これまでの有限オートマトンはある何らかの入力が与えられる前提で、次に遷移する状態はただ一つ必ず定まっていた。このような有限オートマトンを特に決定性有限オートマトン(DFA - Deterministic Finite Automaton)という。一方で次に遷移する状態が0以上の自然数をとるオートマトンを考えることができる。このような有限オートマトンは、次に遷移する状態が一意に決定しない、という意味において非決定性有限オートマトン(NFA - Non-Deterministic Finite Automaton)という。厳密には次のように定義される有限オートマトン$${M \equiv (Q, \Sigma, \delta, q, F)}$$のことを言う。

  • $${Q}$$は有限な状態集合

  • $${\Sigma}$$は空文字$${\varepsilon}$$を含む、アルファベット

  • $${\delta: Q\times\Sigma \to 2^{Q}}$$は遷移関数

    • 遷移先が複数の状態をとるので、遷移先としては状態の集合を採用する

  • $${q}$$は初期状態

  • $${F \subset Q}$$は受理状態の集合

非決定性有限オートマトンでは入力として空文字$${\varepsilon}$$も採用される点に注意しよう。

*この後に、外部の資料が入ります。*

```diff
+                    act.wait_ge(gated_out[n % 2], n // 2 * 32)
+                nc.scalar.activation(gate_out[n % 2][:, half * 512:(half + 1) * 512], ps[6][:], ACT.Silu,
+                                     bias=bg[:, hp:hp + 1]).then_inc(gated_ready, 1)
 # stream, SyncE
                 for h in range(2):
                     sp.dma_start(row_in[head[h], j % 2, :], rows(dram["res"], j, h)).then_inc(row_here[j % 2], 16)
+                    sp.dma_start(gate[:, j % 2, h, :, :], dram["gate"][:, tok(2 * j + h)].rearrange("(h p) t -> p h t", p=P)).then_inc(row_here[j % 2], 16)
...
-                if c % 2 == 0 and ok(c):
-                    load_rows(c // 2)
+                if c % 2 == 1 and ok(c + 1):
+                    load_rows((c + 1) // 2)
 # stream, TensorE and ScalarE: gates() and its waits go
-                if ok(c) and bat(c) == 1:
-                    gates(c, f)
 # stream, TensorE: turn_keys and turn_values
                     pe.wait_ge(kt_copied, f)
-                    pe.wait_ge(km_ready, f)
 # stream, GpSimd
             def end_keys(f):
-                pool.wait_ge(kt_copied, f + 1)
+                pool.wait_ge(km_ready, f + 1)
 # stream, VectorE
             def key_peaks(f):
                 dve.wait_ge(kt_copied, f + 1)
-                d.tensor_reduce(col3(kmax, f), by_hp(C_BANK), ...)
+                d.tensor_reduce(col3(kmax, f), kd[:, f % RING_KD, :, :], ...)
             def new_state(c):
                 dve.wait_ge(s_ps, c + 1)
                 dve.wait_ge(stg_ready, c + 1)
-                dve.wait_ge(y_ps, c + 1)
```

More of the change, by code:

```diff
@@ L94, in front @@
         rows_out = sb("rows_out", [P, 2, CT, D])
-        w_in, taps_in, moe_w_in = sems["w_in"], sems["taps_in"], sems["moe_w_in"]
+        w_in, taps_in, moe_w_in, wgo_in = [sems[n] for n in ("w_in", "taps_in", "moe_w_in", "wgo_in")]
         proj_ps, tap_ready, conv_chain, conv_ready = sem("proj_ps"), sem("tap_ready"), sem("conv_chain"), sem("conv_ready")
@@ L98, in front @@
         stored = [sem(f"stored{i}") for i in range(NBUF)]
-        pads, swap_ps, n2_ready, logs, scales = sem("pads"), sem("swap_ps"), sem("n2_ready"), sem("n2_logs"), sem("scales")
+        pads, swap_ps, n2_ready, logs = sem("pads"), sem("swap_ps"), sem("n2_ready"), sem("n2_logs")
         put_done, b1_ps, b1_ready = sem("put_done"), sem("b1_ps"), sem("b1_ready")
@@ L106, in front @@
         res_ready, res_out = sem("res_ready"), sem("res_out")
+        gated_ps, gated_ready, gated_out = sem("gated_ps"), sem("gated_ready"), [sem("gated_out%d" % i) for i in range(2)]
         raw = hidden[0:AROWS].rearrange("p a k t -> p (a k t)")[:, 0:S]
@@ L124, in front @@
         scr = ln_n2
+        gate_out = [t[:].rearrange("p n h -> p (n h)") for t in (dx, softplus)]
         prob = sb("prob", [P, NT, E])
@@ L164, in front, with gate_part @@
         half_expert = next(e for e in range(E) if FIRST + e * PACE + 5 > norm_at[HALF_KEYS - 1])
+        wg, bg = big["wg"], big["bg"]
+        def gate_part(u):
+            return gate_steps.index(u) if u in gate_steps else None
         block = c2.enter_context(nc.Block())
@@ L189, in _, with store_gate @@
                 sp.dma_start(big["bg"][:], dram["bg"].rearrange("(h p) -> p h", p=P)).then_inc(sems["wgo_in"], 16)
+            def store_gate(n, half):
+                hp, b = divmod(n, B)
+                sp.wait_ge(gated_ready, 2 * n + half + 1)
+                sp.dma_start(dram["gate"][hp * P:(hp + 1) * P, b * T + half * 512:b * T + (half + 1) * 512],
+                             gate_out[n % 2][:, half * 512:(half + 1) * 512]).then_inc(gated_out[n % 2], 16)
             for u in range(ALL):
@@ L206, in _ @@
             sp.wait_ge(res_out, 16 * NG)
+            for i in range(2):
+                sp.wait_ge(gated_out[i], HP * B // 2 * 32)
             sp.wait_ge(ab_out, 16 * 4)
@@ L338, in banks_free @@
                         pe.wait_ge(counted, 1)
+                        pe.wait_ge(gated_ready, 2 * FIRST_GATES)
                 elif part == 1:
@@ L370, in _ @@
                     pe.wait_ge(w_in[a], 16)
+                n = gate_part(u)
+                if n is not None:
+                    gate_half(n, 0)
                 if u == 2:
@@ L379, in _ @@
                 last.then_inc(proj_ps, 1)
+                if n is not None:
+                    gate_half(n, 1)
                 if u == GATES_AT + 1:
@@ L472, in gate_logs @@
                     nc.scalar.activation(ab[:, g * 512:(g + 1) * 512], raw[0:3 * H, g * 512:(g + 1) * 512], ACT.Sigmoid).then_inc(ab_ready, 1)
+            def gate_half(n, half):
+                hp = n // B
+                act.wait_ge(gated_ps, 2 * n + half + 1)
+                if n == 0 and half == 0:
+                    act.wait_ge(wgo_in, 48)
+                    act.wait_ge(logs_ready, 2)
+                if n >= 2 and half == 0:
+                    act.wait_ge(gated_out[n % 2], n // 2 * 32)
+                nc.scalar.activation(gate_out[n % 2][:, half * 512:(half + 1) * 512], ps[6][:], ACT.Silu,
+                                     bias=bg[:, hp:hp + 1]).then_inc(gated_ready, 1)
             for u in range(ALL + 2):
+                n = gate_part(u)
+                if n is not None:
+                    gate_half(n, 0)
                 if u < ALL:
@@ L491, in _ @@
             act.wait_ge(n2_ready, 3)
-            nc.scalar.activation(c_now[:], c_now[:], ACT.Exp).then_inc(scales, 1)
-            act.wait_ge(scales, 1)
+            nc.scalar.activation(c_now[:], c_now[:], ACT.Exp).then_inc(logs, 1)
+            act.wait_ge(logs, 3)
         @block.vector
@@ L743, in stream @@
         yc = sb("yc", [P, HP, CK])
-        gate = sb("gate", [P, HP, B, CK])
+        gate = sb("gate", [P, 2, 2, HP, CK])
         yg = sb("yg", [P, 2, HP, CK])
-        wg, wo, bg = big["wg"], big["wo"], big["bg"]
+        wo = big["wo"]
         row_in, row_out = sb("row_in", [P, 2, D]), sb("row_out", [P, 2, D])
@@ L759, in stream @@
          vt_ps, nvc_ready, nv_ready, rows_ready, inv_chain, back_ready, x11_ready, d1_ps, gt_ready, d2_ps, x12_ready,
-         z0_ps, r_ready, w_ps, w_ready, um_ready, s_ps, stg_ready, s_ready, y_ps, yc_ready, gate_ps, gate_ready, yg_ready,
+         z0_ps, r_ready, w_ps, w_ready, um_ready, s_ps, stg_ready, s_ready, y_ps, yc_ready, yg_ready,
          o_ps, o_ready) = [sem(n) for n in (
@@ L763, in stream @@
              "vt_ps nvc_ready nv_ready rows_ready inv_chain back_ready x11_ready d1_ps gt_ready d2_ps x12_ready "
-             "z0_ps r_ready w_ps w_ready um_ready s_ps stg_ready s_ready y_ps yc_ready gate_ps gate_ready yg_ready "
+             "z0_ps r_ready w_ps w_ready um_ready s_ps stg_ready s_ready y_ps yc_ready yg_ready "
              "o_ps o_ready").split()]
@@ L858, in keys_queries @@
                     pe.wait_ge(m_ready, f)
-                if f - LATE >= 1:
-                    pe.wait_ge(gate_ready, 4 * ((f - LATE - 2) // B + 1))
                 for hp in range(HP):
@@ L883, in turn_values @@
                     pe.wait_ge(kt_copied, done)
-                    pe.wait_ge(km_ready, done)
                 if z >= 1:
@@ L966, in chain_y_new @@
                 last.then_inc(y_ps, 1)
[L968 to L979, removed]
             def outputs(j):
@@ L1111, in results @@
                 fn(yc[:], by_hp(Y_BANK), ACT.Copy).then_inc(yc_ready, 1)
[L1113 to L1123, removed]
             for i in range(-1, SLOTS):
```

非決定性有限オートマトンではどのように計算が行われるだろうか。決定性有限オートマトンとは違い、遷移先が複数ある場合があるのでその際に遷移先を迷うことにはならないのか。

実際には非決定性有限オートマトンにおいて遷移先が複数あった場合、取りうるすべての可能性において並列にその後の計算を続ける、という方法をとる。また、遷移先がない場合はその可能性の計算をその時点で終了するようにする。最後にすべての入力が終わったとき、あらゆる可能性の計算において一つでも受理状態にある計算が存在すれば、非決定性有限オートマトンはその文字列を受理する。

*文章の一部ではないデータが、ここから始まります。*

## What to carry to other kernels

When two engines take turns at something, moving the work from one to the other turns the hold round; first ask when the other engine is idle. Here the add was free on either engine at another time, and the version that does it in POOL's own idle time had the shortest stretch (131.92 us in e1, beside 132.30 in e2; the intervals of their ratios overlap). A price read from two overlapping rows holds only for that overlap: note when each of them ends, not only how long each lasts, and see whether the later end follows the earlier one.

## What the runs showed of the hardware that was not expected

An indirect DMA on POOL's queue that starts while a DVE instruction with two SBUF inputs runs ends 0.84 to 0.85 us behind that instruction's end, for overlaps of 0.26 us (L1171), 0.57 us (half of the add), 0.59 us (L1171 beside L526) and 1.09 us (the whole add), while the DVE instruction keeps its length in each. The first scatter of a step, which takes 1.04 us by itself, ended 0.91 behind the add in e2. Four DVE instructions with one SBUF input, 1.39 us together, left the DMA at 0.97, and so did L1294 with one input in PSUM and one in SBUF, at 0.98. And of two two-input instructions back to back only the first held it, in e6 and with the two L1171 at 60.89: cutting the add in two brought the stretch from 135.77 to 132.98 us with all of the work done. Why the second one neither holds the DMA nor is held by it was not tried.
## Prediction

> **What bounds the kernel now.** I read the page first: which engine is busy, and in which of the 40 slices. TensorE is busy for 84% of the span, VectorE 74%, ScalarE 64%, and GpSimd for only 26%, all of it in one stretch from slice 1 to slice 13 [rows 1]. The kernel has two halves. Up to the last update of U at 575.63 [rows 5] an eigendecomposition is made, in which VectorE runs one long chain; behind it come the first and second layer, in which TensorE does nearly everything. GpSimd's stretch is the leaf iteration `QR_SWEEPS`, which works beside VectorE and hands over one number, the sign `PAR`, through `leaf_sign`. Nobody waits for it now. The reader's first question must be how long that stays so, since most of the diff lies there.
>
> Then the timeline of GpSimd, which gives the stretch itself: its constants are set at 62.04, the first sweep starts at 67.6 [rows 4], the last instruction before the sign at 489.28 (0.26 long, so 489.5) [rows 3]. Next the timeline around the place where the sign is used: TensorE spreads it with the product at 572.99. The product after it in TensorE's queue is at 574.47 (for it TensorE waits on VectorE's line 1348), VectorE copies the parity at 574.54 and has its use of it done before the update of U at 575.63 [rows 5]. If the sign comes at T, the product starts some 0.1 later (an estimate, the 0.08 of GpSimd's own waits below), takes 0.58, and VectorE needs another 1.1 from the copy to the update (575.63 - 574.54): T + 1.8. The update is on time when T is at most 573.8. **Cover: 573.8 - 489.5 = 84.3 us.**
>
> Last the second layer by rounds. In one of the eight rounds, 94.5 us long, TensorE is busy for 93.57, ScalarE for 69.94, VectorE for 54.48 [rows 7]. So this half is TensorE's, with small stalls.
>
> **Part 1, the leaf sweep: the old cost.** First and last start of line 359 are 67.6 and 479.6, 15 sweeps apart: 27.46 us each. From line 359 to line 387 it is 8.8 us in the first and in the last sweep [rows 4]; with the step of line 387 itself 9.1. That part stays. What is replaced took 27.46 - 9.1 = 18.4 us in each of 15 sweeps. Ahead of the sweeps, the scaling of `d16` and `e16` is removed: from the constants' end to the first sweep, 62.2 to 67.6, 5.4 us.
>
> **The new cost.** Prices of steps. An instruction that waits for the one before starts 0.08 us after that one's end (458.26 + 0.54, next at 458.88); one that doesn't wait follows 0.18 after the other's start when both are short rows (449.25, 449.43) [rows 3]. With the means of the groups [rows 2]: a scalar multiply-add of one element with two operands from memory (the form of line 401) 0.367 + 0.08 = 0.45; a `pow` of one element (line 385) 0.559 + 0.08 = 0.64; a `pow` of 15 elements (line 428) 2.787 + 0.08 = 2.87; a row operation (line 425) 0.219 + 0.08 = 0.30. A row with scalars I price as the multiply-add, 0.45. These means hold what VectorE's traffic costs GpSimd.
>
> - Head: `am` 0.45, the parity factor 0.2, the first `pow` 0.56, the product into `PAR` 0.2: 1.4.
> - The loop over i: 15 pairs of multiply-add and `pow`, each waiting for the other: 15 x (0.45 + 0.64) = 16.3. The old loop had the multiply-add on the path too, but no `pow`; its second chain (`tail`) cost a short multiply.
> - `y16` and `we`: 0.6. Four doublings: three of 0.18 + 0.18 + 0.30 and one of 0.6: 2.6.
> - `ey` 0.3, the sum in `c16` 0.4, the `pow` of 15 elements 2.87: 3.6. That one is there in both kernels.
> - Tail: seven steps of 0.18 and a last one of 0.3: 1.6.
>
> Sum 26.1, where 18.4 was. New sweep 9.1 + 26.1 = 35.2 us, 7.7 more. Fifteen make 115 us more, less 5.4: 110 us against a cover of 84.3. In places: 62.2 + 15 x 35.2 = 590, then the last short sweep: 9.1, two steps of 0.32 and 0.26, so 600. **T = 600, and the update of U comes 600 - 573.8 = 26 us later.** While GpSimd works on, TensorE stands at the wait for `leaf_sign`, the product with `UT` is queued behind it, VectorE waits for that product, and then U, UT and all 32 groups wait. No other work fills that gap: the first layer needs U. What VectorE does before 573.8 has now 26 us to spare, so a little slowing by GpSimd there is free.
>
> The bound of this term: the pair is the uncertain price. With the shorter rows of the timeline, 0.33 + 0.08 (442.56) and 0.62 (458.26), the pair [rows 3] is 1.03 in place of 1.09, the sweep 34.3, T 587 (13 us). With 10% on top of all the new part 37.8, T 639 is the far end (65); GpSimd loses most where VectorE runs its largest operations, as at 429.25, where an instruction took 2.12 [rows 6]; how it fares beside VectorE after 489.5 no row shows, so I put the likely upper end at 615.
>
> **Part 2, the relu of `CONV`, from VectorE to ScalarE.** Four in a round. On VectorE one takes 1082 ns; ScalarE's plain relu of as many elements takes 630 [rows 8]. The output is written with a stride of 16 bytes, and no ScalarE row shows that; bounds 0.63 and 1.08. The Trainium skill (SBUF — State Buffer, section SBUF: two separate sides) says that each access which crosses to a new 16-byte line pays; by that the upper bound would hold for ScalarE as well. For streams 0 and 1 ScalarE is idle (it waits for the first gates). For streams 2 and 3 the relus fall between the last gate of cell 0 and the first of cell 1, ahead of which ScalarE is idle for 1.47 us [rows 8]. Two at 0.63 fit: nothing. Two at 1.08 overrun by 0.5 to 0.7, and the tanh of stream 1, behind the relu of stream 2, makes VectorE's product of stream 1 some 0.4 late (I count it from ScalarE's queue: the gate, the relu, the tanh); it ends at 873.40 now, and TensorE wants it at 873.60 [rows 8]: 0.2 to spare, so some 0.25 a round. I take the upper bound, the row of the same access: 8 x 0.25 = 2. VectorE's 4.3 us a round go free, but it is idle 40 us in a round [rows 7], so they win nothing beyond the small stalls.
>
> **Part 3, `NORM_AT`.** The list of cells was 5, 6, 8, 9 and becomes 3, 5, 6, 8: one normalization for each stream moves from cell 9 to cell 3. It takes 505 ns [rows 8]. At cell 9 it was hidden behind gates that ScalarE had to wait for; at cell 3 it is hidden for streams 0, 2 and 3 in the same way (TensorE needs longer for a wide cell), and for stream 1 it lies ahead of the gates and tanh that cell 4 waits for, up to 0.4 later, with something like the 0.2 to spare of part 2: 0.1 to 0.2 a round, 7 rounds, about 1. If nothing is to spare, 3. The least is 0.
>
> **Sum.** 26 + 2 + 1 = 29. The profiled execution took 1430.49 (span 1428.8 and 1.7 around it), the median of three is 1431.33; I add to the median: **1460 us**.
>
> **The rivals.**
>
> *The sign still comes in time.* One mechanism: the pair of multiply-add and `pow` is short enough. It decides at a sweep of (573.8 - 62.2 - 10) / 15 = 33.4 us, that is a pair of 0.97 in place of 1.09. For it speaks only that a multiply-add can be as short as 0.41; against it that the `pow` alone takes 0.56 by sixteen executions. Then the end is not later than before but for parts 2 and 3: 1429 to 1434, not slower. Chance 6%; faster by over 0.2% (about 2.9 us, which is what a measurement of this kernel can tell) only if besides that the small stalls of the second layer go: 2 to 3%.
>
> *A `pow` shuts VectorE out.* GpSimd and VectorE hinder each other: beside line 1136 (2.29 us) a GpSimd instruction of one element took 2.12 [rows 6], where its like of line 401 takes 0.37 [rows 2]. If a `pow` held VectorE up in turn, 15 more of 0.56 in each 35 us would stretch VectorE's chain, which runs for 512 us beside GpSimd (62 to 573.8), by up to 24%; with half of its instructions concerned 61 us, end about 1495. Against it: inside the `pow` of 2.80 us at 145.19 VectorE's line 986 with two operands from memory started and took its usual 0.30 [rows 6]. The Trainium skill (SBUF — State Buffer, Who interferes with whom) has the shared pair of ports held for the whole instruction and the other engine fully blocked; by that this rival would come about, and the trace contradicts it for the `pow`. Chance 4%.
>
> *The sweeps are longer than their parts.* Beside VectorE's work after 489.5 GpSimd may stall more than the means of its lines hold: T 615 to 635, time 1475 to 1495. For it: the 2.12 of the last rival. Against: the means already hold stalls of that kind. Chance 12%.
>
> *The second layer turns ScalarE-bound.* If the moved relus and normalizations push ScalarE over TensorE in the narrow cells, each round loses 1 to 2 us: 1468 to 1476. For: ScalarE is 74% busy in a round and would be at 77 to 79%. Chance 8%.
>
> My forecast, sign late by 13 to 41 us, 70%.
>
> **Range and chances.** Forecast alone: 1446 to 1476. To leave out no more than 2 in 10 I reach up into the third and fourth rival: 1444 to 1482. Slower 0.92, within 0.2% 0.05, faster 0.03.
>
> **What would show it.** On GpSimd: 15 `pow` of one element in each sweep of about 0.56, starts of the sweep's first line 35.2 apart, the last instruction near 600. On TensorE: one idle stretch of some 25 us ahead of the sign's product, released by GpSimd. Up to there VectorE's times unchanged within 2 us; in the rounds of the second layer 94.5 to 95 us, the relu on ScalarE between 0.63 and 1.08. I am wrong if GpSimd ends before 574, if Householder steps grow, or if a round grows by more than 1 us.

こう考えると非決定性有限オートマトンは決定性有限オートマトンの計算の並列処理バージョンとみなすことができる。実際、非決定性有限オートマトンは決定性有限オートマトンの拡張でありつつ、受理可能な言語には差異がない。また非決定性有限オートマトンは決定性有限オートマトンに変換することが可能である。まとめると次のような定理になる。

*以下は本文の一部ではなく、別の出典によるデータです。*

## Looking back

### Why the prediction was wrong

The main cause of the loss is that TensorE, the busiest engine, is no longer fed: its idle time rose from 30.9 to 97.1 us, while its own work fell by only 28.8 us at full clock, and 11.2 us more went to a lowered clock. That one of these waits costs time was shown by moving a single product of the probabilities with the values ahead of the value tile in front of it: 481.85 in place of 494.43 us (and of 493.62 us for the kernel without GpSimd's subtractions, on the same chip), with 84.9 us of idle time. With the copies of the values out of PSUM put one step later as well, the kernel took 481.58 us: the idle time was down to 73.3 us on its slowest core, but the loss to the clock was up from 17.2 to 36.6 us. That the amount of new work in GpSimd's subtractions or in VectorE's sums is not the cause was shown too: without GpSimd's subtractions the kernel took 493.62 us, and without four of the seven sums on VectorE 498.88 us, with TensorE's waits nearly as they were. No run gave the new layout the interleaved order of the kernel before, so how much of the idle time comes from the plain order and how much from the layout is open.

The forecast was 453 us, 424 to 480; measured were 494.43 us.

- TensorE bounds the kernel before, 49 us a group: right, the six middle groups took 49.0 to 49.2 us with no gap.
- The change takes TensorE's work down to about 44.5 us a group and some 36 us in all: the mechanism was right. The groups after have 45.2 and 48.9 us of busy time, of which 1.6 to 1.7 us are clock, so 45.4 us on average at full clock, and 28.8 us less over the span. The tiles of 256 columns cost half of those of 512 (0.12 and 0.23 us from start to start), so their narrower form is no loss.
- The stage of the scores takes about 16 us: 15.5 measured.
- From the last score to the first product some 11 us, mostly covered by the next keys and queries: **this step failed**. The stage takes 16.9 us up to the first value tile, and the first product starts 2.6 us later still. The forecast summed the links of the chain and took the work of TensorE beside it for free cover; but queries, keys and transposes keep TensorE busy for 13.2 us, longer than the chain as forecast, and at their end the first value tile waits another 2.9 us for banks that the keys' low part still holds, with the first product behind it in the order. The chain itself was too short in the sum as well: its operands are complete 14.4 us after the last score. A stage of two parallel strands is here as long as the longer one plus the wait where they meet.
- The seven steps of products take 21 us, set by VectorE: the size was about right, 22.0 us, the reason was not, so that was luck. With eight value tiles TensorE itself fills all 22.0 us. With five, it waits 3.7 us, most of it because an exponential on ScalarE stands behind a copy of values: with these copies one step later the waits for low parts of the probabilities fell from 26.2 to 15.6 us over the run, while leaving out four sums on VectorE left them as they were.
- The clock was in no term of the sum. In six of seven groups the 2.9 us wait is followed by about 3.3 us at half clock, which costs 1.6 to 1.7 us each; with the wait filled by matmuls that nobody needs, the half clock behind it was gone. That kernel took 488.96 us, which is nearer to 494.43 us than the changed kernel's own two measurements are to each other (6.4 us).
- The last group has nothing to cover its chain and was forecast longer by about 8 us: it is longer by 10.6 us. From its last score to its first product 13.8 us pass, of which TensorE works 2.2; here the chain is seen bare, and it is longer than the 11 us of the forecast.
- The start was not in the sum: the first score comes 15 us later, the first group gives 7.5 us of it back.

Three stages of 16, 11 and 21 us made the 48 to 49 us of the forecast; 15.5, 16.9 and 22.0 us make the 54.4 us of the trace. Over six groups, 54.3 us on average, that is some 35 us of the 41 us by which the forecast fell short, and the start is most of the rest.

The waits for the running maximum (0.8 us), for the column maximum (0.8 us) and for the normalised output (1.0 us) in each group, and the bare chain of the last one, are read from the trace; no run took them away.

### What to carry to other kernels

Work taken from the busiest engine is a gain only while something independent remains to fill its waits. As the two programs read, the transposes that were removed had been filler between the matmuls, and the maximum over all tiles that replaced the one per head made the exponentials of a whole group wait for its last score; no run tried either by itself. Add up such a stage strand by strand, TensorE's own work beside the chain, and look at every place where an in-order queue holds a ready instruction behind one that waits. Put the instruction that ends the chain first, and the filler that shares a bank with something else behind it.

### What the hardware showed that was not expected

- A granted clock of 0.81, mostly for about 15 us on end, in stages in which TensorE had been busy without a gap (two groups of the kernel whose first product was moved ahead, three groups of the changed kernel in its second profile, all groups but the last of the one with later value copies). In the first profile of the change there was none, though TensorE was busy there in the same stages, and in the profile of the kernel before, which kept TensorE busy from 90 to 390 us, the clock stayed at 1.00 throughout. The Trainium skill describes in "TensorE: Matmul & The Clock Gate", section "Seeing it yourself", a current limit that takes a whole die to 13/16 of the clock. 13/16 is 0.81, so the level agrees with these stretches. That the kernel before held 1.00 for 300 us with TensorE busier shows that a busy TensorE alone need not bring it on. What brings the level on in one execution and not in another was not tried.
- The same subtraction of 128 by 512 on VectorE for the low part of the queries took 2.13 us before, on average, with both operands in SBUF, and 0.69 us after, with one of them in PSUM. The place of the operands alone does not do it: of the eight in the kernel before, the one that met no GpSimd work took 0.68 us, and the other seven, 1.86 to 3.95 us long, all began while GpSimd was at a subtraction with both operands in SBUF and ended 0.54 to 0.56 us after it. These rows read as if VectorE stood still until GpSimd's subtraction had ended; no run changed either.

・すべてのNFAは等価な(つまり同じ言語を認識する)DFAをもつ

このことを証明しよう。$${\varepsilon}$$からの遷移がない、適当なNFAを$${N = \{Q, \Sigma, \delta, q_0, F\}}$$と置くことにする。これに対し、DFA$${M = \{Q', \Sigma', \delta', q_0', F'\}}$$を次のように構成する。

  • $${Q' \equiv 2^Q}$$

  • $${\delta'(R, a) \equiv \cup_{r \in R} \delta(r, a)}$$

    • つまり、$${R}$$内の状態から、そのNFAにおいて遷移する状態すべてをかき集めてきた集合となる

  • $${q_0' \equiv \{q_0\}}$$

  • $${F' \equiv \{R \in Q' : \exist r \in R, r \in F\}}$$

    • つまり、$${N}$$の受理状態を含む、あらゆる$${R}$$を受理状態として扱う

このように構成したDFA$${M}$$がNFA$${N}$$と同等の動作をするか考えてみよう。入力$${a_0}$$が与えられ$${N}$$において初期状態$${q_0}$$にあったときは、$${\delta'(q_0', a_0) = \delta(q_0, a_0)}$$となる。この状態を$${R_1}$$とおこう。その次のステップにおいては入力$${a_1}$$が与えられて、NFAにおける遷移先状態候補は$${\cup_{r \in R_1}\delta(r, a_1)}$$となる。これはDFAにおける遷移先状態$${\delta'(R_1, a_1)}$$と一致する。あとは数学的帰納法によって遷移先状態を決めればいい。$${k}$$ステップ目において$${\delta'(R_k, a_k) = \cup_{r \in R_k} \delta(r, a_k)}$$が正しいと仮定したときに、$${k+1}$$ステップ目でも$${\delta'(R_{k+1}, a_{k+1}) = \cup_{r \in R_{k+1}} \delta(r, a_{k+1})}$$は正しいだろうか? $${R_{k+1}}$$は$${\cup_{r \in R_k} \delta(r, a_k)}$$によって定義されるから、NFAにおいて次の遷移先状態候補は集合$${\cup_{r \in R_{k+1}} \delta(r, a_{k+1})}$$によって定義される。$${\delta'}$$の定義から明らかにこれは$${\delta'(R_{k+1}, a_{k+1})}$$と一致する。NFAにおいて最後の状態候補は集合で定まり、$${R_{n} \equiv \cup_{r \in R_{n-1}} \delta(r, a_{n-1})}$$と定義され、$${\exist r \in R_n, r \in F}$$が成立するとき、文字列は受理される。$${F'}$$の定義から、NFA$${N}$$で受理される文字列はDFA$${M}$$でも明らかに受理され、$${N}$$で受理されないものは$${M}$$では受理されない。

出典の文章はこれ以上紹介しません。